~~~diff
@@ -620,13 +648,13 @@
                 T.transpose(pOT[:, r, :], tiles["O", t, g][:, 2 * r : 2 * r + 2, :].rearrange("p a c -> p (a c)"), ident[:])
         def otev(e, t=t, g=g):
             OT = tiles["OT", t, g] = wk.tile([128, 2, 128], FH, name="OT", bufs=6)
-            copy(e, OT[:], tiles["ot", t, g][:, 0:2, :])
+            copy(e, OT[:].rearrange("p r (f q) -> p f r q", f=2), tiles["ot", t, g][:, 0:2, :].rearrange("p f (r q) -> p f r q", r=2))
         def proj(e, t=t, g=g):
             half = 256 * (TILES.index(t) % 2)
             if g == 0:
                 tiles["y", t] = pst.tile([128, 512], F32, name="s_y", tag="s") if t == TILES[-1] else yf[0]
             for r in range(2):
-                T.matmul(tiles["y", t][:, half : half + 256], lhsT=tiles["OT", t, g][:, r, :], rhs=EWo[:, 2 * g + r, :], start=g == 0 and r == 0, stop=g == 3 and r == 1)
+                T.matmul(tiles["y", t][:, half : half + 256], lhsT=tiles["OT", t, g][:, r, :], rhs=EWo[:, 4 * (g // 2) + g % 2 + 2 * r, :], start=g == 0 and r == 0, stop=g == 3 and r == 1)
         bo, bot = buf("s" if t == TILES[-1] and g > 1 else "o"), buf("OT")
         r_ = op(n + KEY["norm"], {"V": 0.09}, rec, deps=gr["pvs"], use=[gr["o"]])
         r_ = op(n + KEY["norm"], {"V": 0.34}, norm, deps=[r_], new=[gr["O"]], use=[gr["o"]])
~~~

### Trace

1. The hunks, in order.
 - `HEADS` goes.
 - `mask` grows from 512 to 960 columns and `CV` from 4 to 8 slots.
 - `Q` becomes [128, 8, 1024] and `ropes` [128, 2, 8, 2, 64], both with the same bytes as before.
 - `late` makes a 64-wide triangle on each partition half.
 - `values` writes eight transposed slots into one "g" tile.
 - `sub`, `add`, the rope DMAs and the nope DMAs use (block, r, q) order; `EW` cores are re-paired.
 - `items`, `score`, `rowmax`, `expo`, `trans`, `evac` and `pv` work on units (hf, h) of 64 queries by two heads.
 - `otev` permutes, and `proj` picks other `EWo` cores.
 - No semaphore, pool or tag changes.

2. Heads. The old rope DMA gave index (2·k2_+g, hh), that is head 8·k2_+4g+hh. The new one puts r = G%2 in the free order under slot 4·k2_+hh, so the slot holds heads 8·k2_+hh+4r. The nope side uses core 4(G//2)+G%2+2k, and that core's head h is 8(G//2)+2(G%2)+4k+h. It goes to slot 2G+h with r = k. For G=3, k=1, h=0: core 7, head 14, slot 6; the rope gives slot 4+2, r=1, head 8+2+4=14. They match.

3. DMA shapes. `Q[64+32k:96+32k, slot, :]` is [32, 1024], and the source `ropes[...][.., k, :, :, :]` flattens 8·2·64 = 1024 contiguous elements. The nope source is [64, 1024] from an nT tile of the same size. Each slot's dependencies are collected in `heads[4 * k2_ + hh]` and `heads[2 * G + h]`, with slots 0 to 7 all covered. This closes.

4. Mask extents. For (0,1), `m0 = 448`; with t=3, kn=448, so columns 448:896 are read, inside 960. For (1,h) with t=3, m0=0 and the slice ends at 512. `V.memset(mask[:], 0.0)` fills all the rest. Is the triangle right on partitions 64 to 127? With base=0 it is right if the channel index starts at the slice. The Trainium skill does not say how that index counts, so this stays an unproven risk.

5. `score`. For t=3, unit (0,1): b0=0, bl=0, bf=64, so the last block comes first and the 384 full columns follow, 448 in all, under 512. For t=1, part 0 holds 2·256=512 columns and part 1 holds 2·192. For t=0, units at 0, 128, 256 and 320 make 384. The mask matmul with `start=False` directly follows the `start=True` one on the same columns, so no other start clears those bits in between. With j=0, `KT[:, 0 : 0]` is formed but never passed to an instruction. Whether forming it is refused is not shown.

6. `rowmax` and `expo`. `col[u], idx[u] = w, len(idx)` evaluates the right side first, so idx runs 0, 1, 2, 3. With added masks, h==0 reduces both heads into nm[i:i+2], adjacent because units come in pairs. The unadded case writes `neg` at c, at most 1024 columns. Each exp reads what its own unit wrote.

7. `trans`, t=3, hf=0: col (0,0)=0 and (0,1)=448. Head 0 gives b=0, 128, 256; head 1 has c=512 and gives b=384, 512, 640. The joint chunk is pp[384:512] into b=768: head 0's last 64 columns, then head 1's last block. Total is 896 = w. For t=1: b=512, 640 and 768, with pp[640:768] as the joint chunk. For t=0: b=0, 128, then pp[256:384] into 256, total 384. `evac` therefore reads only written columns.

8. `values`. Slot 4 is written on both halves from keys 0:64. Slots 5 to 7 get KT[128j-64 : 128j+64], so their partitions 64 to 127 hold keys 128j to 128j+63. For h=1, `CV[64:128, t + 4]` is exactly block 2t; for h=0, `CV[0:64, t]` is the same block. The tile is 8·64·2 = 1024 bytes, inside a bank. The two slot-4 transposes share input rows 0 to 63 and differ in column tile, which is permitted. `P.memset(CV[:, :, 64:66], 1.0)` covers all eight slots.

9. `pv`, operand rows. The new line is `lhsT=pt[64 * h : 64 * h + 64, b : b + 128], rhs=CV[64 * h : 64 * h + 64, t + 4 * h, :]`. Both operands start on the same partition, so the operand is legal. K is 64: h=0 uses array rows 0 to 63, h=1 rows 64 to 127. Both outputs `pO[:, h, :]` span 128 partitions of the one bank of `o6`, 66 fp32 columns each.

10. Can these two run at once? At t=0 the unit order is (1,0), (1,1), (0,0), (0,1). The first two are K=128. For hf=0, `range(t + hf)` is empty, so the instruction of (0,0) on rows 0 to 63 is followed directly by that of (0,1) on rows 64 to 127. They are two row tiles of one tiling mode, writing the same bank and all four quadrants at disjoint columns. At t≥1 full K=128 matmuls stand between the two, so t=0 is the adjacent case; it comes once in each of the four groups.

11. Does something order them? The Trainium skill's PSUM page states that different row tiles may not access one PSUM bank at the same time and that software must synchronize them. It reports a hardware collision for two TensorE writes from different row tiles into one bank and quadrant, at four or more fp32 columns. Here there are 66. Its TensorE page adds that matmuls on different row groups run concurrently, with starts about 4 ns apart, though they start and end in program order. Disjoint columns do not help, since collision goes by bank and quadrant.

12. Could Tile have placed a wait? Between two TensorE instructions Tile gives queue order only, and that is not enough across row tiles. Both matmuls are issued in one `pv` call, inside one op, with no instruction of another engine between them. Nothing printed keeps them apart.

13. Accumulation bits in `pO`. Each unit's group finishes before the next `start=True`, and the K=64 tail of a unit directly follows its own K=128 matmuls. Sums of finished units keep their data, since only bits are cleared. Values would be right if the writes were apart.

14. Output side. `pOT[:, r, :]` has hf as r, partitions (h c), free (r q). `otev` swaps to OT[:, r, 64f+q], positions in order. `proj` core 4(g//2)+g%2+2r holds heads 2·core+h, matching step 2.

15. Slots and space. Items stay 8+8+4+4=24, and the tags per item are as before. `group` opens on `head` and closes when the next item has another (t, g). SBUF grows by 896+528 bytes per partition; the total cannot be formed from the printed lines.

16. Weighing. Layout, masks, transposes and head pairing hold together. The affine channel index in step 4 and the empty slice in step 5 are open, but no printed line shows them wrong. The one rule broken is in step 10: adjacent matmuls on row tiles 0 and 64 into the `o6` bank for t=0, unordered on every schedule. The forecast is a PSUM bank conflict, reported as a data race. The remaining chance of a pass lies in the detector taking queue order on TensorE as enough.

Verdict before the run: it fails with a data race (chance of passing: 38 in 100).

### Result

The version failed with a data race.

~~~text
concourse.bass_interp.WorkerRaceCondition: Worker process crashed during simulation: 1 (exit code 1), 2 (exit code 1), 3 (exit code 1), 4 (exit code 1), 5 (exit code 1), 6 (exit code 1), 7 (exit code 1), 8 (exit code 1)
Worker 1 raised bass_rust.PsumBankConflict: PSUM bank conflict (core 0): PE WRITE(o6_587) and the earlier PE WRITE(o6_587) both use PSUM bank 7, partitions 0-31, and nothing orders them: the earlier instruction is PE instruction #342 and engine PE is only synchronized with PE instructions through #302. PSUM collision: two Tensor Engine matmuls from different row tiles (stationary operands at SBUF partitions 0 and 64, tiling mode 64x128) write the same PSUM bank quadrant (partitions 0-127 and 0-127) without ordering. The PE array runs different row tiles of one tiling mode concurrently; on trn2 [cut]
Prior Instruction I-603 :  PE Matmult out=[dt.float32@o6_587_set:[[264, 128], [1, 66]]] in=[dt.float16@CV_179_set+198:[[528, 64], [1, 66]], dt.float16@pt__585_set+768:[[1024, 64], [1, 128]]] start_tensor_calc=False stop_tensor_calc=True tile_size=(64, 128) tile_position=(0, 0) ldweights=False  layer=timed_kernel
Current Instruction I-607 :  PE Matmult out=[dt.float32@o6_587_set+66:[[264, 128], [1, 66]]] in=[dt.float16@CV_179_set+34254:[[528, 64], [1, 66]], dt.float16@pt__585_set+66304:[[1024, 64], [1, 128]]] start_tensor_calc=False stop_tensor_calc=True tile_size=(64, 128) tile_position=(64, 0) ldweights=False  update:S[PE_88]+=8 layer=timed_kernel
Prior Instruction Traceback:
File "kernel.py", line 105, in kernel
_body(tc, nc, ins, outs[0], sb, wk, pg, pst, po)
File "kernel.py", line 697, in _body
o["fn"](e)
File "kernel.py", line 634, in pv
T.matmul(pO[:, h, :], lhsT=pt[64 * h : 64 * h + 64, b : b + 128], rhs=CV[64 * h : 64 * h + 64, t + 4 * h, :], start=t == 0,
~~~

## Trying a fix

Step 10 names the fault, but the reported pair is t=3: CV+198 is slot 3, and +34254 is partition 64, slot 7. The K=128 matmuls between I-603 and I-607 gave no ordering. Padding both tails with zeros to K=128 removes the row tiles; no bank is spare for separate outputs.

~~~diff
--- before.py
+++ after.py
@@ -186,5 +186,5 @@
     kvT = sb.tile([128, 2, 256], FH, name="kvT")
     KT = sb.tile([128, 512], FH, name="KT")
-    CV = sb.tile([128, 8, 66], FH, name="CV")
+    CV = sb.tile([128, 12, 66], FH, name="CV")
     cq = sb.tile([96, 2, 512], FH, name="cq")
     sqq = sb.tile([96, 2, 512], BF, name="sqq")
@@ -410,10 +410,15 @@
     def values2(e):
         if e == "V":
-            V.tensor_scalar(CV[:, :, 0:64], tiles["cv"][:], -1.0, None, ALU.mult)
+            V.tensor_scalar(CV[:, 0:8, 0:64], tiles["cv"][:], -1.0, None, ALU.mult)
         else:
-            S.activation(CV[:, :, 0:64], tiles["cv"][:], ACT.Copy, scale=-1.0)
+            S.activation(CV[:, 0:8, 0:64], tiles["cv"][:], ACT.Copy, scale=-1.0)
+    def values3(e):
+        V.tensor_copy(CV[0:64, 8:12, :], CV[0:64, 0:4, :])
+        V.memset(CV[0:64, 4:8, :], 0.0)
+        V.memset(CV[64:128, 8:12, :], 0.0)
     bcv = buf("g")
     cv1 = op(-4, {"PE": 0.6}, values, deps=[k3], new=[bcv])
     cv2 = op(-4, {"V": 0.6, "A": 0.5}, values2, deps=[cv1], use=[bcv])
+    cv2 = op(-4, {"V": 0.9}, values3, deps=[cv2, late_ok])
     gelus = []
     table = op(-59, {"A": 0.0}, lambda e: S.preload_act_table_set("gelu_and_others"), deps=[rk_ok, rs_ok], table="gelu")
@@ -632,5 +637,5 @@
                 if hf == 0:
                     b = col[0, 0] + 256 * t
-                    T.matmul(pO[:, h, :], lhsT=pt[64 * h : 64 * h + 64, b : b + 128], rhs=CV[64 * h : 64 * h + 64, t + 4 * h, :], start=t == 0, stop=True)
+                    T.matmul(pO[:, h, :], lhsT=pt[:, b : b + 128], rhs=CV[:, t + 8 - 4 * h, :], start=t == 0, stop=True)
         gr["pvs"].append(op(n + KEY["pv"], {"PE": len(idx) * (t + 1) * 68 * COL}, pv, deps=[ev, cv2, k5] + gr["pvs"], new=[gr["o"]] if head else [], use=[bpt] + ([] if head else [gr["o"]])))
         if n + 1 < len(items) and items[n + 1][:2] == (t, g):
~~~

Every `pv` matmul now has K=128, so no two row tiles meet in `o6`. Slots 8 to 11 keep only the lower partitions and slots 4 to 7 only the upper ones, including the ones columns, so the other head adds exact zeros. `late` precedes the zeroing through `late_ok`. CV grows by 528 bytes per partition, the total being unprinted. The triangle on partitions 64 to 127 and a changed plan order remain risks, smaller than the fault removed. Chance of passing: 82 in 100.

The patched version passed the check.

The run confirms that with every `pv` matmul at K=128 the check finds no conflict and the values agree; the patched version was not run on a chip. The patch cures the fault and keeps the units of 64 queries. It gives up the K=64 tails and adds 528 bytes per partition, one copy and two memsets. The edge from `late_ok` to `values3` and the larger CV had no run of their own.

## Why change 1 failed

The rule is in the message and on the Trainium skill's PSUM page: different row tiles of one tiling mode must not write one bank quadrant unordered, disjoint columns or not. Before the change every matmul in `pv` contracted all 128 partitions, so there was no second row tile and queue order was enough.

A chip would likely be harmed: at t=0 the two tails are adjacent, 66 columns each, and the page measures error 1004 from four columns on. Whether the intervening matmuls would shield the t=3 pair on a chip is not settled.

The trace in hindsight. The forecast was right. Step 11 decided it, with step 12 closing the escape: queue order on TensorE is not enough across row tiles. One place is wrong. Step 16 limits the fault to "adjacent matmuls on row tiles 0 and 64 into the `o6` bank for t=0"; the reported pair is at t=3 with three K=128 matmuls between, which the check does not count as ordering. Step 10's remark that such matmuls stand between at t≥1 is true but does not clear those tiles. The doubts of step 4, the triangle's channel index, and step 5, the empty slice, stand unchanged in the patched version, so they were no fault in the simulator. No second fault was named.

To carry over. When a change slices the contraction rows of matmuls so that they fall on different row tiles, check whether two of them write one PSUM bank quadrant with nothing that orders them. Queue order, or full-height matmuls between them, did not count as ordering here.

+ + + + + + +

> _What is needed_
Show the lines of the records that include the string "evac".

> _Your response_
 - `items`, `score`, `rowmax`, `expo`, `trans`, `evac` and `pv` work on units (hf, h) of 64 queries by two heads.
7. `trans`, t=3, hf=0: col (0,0)=0 and (0,1)=448. Head 0 gives b=0, 128, 256; head 1 has c=512 and gives b=384, 512, 640. The joint chunk is pp[384:512] into b=768: head 0's last 64 columns, then head 1's last block. Total is 896 = w. For t=1: b=512, 640 and 768, with pp[640:768] as the joint chunk. For t=0: b=0, 128, then pp[256:384] into 256, total 384. `evac` therefore reads only written columns.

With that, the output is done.